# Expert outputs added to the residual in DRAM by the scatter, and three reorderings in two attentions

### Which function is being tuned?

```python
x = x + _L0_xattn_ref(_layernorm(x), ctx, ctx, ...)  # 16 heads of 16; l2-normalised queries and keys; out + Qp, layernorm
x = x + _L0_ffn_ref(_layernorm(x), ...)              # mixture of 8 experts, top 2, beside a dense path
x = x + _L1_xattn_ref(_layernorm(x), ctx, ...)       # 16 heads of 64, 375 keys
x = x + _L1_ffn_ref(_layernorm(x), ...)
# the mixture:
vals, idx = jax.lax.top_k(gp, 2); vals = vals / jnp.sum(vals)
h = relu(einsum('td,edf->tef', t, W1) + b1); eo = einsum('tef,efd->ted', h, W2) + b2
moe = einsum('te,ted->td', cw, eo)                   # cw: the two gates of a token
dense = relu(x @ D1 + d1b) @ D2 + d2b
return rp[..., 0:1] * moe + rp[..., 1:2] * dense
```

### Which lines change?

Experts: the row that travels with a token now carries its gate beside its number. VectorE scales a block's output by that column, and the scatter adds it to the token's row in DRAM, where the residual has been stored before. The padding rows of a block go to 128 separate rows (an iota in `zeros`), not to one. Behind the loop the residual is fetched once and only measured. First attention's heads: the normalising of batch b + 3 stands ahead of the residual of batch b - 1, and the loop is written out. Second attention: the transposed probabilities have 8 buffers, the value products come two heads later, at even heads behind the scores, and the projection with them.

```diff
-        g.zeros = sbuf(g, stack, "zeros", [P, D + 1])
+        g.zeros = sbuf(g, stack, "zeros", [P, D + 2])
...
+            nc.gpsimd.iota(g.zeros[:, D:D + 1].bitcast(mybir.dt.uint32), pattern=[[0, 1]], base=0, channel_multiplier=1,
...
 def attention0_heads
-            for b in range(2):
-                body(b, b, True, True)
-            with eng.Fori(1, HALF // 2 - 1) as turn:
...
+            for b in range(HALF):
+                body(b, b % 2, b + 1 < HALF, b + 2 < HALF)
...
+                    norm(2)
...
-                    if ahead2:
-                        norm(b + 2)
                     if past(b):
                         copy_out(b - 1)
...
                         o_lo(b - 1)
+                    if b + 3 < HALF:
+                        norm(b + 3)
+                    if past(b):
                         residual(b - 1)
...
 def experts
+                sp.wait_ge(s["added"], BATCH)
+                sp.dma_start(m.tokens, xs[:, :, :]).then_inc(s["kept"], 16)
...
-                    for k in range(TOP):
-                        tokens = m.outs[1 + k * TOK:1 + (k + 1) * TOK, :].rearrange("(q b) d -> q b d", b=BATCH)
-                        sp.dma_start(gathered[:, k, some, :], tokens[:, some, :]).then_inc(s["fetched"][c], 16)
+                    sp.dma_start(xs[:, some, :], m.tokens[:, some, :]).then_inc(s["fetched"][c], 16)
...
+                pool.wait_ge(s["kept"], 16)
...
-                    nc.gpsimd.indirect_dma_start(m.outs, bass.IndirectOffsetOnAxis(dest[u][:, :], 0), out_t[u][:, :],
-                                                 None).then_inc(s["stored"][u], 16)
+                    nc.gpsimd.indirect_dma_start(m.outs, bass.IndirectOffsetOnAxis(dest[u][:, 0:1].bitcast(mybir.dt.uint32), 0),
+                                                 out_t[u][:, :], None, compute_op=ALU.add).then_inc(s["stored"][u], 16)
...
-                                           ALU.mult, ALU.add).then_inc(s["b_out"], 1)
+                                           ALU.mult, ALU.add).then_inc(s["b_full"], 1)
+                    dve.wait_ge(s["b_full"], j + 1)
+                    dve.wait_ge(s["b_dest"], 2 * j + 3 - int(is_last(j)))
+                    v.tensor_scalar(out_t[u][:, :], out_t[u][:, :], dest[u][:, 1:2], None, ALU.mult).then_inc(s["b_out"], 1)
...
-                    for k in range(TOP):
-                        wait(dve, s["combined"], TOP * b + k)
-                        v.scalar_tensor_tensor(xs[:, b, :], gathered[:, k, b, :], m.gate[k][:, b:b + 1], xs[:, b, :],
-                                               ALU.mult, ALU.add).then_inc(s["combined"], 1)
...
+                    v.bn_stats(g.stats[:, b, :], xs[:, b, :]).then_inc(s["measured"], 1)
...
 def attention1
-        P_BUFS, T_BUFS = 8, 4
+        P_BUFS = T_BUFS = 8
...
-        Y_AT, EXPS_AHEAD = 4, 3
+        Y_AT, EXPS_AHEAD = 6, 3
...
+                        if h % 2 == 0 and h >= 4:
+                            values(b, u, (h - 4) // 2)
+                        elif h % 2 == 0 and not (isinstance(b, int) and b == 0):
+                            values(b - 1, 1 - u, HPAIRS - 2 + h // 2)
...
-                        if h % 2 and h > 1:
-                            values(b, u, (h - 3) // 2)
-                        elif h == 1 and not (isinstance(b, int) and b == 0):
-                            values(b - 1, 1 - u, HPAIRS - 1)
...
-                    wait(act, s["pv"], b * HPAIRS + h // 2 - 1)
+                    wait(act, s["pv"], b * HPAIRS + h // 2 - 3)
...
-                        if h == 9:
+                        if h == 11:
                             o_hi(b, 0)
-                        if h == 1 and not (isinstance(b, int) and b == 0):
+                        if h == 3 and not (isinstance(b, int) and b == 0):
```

◆ ◆ ◆ ◆ ◆ ◆ ◆

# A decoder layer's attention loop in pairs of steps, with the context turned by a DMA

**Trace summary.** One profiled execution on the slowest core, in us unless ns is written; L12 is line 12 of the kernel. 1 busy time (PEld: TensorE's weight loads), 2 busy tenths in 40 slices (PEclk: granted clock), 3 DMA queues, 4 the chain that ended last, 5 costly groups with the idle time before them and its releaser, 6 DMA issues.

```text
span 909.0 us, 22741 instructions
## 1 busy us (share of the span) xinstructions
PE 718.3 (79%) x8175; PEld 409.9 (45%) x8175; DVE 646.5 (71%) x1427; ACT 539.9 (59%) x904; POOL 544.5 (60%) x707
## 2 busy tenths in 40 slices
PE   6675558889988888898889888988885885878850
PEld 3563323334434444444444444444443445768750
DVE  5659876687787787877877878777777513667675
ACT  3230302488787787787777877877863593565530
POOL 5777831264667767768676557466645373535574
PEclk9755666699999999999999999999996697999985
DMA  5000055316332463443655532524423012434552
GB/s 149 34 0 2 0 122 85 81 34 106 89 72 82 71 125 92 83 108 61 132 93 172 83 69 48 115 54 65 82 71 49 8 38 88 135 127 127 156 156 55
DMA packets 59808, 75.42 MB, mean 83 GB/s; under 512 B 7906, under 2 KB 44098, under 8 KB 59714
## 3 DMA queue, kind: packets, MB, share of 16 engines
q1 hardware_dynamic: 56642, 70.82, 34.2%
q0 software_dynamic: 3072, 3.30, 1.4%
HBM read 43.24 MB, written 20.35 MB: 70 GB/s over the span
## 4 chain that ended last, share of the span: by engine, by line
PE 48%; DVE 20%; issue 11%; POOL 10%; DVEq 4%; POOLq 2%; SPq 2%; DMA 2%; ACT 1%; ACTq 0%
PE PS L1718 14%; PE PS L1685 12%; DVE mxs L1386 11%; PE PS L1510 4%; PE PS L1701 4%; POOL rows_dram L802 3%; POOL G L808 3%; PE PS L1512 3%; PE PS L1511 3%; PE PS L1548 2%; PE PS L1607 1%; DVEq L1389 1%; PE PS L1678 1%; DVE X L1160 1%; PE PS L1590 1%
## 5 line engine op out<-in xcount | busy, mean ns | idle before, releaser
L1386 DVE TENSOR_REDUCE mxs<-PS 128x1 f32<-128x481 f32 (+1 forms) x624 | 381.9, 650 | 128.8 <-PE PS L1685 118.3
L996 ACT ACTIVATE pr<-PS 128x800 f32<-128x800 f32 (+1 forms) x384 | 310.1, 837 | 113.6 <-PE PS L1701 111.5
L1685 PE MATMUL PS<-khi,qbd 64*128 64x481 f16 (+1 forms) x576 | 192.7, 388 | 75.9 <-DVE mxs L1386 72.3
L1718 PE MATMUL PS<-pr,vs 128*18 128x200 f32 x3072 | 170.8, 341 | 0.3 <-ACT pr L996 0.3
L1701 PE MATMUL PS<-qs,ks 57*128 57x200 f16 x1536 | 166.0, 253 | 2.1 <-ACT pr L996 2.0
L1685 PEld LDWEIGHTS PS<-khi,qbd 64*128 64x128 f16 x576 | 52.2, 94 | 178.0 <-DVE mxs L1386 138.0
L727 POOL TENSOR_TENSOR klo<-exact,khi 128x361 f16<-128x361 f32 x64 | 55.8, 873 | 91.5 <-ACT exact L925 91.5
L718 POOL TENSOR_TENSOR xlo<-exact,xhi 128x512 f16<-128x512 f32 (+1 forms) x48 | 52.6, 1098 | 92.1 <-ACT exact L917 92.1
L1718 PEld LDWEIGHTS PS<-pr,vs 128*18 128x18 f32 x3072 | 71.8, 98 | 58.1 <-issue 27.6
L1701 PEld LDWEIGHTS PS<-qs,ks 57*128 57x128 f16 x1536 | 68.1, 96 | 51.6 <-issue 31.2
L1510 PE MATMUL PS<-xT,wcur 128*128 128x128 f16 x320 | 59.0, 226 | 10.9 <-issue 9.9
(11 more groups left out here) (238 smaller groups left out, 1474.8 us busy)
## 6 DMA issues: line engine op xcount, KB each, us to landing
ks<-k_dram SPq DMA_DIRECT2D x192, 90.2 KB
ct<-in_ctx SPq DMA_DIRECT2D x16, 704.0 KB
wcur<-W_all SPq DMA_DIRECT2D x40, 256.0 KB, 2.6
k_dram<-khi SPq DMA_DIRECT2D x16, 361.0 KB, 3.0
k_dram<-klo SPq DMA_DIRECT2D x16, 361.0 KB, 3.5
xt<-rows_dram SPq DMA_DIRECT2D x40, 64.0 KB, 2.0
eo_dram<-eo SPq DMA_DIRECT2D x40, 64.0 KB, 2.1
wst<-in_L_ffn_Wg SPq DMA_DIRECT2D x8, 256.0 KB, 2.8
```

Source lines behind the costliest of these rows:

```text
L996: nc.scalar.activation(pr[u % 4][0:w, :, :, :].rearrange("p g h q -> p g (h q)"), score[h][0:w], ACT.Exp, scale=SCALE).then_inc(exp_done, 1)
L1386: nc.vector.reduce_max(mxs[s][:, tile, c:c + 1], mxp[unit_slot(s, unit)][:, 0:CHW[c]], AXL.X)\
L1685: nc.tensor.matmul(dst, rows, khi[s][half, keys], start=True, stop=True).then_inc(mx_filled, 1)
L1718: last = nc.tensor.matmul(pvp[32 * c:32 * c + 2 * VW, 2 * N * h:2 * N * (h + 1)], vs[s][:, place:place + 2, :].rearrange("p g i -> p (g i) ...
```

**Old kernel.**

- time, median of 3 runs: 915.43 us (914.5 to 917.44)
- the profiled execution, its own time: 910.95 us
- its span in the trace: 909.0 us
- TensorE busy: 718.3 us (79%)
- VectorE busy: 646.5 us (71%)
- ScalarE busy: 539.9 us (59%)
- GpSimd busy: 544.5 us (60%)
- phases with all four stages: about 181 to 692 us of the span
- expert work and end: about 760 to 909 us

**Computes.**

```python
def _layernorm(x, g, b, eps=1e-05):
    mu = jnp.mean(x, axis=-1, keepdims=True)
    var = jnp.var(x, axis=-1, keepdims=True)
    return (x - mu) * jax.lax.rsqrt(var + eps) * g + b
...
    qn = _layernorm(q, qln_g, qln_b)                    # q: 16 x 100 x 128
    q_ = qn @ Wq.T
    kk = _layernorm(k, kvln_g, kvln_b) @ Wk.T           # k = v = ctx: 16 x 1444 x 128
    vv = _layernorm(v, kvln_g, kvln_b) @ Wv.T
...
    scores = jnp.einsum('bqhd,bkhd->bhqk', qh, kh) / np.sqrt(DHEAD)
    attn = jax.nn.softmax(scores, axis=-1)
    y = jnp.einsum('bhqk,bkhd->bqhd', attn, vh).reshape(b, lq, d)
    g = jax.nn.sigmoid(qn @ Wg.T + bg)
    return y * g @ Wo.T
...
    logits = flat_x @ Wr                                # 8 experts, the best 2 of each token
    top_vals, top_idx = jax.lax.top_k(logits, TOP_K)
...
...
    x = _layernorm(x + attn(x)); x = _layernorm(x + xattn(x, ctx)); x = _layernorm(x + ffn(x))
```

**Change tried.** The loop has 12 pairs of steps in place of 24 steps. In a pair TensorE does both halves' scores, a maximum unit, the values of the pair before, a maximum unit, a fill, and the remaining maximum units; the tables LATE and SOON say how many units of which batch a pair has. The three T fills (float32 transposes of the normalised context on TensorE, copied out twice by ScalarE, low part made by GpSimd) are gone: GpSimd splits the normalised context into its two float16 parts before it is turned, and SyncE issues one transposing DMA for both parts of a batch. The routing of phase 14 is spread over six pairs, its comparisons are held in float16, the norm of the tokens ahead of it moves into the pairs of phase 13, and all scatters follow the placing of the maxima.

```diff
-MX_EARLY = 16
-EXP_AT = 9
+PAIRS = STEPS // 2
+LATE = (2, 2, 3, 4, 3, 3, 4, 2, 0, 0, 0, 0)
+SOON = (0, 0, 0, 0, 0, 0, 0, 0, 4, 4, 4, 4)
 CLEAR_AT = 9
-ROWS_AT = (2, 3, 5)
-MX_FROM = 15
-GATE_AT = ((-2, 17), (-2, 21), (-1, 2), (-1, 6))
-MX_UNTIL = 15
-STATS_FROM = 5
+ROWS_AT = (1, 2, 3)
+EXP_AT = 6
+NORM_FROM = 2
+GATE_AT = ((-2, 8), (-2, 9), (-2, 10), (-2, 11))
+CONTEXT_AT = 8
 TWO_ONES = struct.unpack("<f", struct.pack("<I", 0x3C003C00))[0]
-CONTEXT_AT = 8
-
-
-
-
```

◆ ◆ ◆ ◆ ◆ ◆ ◆

Task to carry out: Copy out every line from the data above that has "added" in it.

Response to this task:
# Expert outputs added to the residual in DRAM by the scatter, and three reorderings in two attentions
+                sp.wait_ge(s["added"], BATCH)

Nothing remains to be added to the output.